After Messner was selected for the program, VCU’s Center for Teaching Excellence (CTE) supported funding the glasses which currently go for about $1,500 apiece. Messner currently has one Google Glass

“Because the glasses aren’t publicly available you actually have to buy them from Google for this program and the CTE was so generous to give me the funds and I got them right before the break and I really started to play around with them yesterday,” Messner said.

VCU also agreed to pay for Kreher’s glasses once he and his peers learned they had been chosen for the program.

“We got two pairs and VCU paid for both because they go for about $1,500,” Kreher said. “Each semester the student group changes for the project, so they aren’t in my possession anymore.”

Messner said that his journey using Glass is still in its infancy and he does not have any set assignments for their use in his class yet.

In the spring, Messner teaches a combined graduate and undergraduate social media research class and said he wants to develop a research project with his students. “This is all in a very experimental phase, there’s no set curriculum.  I’m trying to get a handle on the technology myself first,” he said.

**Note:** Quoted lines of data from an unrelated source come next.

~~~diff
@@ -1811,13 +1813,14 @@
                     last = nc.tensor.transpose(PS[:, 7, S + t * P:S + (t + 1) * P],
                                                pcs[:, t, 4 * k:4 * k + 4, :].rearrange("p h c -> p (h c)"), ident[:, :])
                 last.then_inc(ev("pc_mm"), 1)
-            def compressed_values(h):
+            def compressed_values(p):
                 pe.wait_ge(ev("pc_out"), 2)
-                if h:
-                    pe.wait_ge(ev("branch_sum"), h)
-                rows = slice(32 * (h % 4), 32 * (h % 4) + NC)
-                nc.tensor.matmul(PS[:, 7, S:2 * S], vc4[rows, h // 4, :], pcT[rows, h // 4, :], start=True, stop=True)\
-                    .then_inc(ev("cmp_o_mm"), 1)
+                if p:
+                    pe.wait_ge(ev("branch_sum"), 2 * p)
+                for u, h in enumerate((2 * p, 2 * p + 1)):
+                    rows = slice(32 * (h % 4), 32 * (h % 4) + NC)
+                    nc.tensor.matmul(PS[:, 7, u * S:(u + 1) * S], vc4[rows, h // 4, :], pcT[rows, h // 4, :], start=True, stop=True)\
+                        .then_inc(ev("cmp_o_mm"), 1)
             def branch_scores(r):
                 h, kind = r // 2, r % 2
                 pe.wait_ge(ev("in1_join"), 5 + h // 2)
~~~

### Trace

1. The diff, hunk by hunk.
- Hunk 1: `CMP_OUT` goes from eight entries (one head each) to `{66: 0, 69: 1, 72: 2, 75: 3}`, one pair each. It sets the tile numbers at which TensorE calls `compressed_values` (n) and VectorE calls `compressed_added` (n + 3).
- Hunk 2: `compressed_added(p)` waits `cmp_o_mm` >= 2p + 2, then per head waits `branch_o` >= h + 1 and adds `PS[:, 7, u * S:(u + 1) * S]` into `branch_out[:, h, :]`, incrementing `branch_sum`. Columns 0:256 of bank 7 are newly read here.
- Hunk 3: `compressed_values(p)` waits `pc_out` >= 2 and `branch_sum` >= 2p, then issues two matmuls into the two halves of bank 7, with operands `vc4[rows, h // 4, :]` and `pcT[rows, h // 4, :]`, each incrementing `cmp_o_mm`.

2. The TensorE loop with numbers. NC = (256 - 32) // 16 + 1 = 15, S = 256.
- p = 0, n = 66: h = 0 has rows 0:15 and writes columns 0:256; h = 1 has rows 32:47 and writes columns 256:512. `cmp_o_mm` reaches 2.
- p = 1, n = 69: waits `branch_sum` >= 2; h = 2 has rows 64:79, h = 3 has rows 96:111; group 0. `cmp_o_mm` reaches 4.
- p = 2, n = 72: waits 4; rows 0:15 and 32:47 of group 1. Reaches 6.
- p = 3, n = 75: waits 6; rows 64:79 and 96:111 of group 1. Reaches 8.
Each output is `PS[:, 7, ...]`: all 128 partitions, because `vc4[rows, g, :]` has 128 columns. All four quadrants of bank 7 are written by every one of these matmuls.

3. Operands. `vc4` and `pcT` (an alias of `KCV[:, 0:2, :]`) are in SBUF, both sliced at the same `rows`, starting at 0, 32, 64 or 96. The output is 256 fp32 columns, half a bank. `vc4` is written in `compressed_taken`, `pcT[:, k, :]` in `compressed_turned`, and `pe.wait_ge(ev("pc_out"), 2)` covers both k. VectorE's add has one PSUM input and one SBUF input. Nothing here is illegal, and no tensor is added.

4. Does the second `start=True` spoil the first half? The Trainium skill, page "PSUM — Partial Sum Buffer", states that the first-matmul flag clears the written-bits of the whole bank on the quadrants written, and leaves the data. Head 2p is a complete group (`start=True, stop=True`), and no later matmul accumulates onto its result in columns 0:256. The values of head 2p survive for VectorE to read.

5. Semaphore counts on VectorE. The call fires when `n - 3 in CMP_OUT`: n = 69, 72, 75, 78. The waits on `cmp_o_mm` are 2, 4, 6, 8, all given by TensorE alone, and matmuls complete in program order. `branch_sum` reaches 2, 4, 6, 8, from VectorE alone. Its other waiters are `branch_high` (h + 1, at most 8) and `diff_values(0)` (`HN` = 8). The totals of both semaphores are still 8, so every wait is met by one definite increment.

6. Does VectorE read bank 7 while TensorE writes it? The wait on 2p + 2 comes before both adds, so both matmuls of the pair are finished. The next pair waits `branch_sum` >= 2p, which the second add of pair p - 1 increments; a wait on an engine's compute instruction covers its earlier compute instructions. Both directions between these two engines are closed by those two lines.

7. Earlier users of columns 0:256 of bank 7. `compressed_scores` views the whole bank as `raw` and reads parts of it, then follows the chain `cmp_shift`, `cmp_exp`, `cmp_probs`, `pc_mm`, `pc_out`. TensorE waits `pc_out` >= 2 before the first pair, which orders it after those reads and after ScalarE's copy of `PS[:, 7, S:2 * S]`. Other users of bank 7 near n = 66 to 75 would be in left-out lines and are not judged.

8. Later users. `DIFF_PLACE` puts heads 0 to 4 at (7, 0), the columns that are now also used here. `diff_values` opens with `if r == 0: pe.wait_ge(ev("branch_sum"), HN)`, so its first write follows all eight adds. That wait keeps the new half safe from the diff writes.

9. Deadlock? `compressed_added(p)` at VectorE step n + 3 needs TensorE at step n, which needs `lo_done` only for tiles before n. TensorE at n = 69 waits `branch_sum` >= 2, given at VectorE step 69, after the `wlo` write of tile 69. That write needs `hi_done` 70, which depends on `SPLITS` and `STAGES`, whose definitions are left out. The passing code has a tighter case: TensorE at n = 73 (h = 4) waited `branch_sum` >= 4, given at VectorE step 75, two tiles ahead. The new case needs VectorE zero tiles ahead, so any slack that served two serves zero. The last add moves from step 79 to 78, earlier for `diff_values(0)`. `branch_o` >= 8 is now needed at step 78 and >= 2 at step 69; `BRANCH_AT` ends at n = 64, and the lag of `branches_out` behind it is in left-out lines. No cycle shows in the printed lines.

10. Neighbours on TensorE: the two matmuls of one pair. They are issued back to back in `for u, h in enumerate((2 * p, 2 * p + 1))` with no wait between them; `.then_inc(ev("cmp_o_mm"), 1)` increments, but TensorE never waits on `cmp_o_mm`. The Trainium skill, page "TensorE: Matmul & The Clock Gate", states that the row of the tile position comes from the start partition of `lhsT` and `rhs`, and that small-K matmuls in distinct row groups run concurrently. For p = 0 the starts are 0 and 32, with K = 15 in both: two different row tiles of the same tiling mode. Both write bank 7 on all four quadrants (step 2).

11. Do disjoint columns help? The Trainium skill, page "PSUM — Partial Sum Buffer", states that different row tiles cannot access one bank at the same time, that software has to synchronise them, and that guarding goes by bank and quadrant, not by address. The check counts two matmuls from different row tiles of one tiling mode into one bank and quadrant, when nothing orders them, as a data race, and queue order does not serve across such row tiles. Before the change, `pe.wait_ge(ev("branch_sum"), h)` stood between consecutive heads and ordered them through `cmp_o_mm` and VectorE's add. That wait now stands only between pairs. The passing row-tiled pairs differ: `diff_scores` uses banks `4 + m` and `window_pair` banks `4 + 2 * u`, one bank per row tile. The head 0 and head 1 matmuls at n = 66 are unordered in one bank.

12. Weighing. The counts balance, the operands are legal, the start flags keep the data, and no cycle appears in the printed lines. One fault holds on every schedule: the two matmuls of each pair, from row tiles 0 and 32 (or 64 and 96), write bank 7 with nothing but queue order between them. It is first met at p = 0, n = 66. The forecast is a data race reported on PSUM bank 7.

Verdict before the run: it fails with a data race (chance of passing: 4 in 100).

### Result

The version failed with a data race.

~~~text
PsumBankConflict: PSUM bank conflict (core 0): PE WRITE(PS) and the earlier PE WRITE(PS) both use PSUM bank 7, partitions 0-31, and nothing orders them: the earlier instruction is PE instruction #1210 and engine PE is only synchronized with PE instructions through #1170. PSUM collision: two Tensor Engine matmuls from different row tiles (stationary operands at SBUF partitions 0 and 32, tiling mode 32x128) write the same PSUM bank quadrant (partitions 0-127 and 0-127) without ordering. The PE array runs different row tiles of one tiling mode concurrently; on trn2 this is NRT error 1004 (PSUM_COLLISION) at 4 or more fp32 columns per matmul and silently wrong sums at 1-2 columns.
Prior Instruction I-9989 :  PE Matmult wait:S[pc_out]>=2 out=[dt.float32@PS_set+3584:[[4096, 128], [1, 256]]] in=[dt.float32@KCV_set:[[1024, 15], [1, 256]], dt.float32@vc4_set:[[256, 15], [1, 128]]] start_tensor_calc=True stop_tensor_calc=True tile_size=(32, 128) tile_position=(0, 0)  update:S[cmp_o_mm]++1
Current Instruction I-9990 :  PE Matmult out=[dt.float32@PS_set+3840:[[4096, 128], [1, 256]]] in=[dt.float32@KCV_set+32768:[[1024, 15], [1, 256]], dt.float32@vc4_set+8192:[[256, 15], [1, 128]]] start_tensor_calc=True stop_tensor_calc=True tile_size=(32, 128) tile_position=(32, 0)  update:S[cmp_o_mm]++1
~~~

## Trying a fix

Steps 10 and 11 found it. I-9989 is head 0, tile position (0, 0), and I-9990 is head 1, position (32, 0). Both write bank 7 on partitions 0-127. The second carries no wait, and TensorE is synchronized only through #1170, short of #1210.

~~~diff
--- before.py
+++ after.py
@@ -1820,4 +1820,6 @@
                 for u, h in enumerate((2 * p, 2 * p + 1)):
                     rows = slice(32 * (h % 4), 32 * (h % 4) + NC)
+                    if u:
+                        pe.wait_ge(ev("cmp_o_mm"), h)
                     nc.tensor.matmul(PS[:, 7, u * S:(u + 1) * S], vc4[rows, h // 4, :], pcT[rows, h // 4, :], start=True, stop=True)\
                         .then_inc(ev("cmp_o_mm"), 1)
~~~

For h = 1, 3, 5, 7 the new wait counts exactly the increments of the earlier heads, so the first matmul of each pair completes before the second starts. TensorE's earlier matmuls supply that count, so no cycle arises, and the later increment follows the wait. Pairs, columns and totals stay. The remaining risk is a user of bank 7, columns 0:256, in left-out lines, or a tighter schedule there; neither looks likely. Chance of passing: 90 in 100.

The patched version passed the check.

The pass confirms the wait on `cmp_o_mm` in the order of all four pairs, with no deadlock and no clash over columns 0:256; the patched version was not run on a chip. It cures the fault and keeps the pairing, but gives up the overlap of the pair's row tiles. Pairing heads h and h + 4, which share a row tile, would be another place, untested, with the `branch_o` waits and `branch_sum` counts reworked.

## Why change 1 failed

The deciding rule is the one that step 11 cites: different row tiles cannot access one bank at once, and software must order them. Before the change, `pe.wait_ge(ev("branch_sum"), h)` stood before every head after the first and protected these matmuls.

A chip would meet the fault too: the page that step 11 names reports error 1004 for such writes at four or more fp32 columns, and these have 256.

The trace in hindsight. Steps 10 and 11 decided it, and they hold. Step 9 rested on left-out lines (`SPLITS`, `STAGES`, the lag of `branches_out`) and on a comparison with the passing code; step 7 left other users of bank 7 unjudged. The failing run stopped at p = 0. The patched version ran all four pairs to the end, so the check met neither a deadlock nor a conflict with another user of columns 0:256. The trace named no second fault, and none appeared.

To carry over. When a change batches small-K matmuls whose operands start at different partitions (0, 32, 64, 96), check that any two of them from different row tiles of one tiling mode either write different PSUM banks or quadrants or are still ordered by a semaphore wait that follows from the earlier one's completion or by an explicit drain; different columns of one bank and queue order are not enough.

Messner said he wants to introduce the technology in summer programs as well as the mobile social media reporting class he teaches called iPad Journos.

“In the fall I’d like to try out how the glass technology could be used in multimedia reporting in conjunction with the iPad Journos course as well,” he said.

Messner stated on his blog that he hopes to conduct research projects with his colleagues in the Center for Media + Health and share their experiences with Glass as well.

CORRECTION: A previous version of this story stated that the Google Glass Explorer Program distributed Glass worldwide and 300 U.S. testers were chosen. Glass is only available in the United States.  The CT regrets this error.